When loading a pre-compiled CuTe DSL shared library via cute.runtime.load_module() with TVM FFI, the dynamic linker fails to resolve _cudaLibraryLoadData:

m = cute.runtime.load_module(path, enable_tvm_ffi=True)

#Stack trace:
cutlass/cute/runtime.py:966: in load_module
    return tvm_ffi.load_module(file_path, keep_module_alive=False)
tvm_ffi/module.py:472: in load_module
    mod = _ffi_api.ModuleLoadFromFile(path)
tvm_ffi/cython/function.pxi:923: in tvm_ffi.core.Function.__call__
    ...
# Error: _cudaLibraryLoadData not defined

libcute_dsl_runtime.so exports _cudaLibraryLoadData and other CUDA Runtime API wrappers that the MLIR-generated code in compiled .so files references.

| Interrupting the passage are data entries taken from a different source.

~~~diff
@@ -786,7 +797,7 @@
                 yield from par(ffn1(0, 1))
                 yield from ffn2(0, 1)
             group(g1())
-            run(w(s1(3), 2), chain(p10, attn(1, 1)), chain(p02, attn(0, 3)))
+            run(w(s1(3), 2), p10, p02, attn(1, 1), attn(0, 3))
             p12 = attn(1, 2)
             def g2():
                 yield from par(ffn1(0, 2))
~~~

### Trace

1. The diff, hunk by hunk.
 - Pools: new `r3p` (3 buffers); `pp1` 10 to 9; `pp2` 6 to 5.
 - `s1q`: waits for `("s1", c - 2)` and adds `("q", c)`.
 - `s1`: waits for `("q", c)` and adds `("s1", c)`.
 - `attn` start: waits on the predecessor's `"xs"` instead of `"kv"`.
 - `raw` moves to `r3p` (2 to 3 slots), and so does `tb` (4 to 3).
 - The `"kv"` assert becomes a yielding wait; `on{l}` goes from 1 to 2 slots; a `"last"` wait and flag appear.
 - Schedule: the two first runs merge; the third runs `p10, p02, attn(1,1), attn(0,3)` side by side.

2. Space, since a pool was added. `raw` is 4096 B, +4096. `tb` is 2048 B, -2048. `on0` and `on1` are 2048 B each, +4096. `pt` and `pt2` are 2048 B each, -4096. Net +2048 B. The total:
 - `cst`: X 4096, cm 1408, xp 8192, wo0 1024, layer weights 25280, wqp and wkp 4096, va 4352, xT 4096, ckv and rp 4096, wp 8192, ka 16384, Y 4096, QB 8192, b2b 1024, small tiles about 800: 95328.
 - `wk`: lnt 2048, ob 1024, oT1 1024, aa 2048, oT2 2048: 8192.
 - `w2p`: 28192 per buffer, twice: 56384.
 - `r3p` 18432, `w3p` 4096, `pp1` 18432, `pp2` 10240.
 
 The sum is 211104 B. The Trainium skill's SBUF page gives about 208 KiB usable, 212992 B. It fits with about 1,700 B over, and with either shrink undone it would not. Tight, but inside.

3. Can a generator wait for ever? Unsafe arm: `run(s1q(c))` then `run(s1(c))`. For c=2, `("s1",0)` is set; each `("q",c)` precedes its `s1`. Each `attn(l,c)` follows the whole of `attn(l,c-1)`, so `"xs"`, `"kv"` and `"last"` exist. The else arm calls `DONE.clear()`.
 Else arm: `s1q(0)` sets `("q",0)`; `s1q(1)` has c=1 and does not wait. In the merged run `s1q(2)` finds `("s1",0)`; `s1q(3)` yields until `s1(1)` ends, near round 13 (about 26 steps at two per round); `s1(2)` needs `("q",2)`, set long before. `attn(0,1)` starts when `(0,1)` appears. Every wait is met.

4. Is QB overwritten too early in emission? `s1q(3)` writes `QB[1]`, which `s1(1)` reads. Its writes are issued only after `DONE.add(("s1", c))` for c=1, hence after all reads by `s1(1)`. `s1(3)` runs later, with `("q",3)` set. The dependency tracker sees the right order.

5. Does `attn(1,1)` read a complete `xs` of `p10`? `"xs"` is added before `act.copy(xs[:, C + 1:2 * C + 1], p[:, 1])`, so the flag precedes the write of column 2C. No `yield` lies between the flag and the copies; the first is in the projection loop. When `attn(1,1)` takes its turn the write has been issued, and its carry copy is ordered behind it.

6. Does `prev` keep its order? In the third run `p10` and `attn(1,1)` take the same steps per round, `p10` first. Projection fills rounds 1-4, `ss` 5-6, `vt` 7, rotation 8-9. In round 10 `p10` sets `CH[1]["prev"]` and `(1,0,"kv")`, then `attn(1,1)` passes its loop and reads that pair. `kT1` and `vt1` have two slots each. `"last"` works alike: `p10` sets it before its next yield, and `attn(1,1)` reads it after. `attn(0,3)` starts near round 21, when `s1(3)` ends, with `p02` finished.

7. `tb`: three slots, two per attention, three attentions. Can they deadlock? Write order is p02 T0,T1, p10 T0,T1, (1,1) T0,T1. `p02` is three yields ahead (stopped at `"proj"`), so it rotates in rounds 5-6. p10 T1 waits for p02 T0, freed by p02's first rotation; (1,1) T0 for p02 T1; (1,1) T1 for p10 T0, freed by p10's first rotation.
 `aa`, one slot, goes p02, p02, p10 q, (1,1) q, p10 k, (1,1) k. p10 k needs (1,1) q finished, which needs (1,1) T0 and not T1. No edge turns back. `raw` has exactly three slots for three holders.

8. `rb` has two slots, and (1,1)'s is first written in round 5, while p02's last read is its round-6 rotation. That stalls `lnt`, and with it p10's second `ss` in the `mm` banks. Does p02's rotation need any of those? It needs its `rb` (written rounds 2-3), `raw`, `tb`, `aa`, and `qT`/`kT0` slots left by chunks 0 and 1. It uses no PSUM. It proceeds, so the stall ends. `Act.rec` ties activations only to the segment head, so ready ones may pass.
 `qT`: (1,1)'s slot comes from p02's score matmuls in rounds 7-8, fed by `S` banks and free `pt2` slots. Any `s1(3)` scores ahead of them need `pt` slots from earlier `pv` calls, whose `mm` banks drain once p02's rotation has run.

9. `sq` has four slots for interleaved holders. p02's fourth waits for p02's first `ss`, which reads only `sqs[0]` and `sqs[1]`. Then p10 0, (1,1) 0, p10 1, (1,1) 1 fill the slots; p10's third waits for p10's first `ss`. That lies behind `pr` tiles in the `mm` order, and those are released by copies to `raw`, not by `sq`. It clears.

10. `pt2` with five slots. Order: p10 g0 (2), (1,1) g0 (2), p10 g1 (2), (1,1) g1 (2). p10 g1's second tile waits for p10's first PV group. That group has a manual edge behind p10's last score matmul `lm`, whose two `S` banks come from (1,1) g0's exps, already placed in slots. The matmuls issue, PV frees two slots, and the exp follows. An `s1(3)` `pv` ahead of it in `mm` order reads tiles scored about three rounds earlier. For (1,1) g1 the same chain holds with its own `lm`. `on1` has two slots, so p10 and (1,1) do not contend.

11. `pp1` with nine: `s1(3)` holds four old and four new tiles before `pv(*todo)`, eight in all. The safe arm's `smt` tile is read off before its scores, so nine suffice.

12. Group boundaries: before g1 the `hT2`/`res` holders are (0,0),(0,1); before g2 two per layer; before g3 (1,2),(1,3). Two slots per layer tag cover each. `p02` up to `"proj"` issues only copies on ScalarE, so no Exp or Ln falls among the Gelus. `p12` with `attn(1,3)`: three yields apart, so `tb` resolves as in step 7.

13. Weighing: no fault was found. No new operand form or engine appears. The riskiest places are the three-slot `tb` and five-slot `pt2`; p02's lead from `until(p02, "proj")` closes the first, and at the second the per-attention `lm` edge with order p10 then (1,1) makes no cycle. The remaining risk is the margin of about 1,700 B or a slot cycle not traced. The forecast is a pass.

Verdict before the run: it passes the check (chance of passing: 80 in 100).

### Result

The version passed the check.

The library should be loaded with RTLD_GLOBAL so its symbols are visible to subsequent dlopen() calls.

ctypes.CDLL(path) defaults to mode=0, which is RTLD_LOCAL | RTLD_LAZY on Linux. RTLD_LOCAL keeps the loaded symbols private.

Without this PR, the workaround would be "always run cute.compile once before running pre-compiled binaries".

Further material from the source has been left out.